Deadly crashes are “recognized as one of the key risk areas of the business,” said Marvin Odum, who runs Royal Dutch Shell’s exploration operations in the Americas.

Crashes often increase when the volume of traffic goes up, whether because of an improving economy, a new shopping mall or more people moving into the area. Still, the number of traffic fatalities in some regions has climbed far faster than the population or the number of miles driven.

In North Dakota drilling counties, the population has soared 43 percent over the last decade, while traffic fatalities increased 350 percent, to 63 last year from 14 ten years ago.
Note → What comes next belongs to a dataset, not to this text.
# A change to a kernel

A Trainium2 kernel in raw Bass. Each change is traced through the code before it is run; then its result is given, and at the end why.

Roads in those counties were nearly twice as deadly per mile driven than the rest of the state. In one Texas drilling district, drivers were 2.5 times more likely to die in a fatal crash per mile driven compared with the statewide average.

This boom is different from those of the past because of the hydraulic-fracturing process, which extracts gas and oil by injecting high-pressure mixtures of water, sand or gravel and chemicals. It requires 2,300 to 4,000 truck trips per well to deliver those fluids. Older drilling techniques needed one-third to one-half as many trips.

Another factor is the speed of development. Drilling activity often ramps up too fast for communities to build better roads, install more traffic signals or hire extra police officers to help direct the flow of cars and trucks. Drillers will sink 20,000 new wells of this type in the U.S. this year.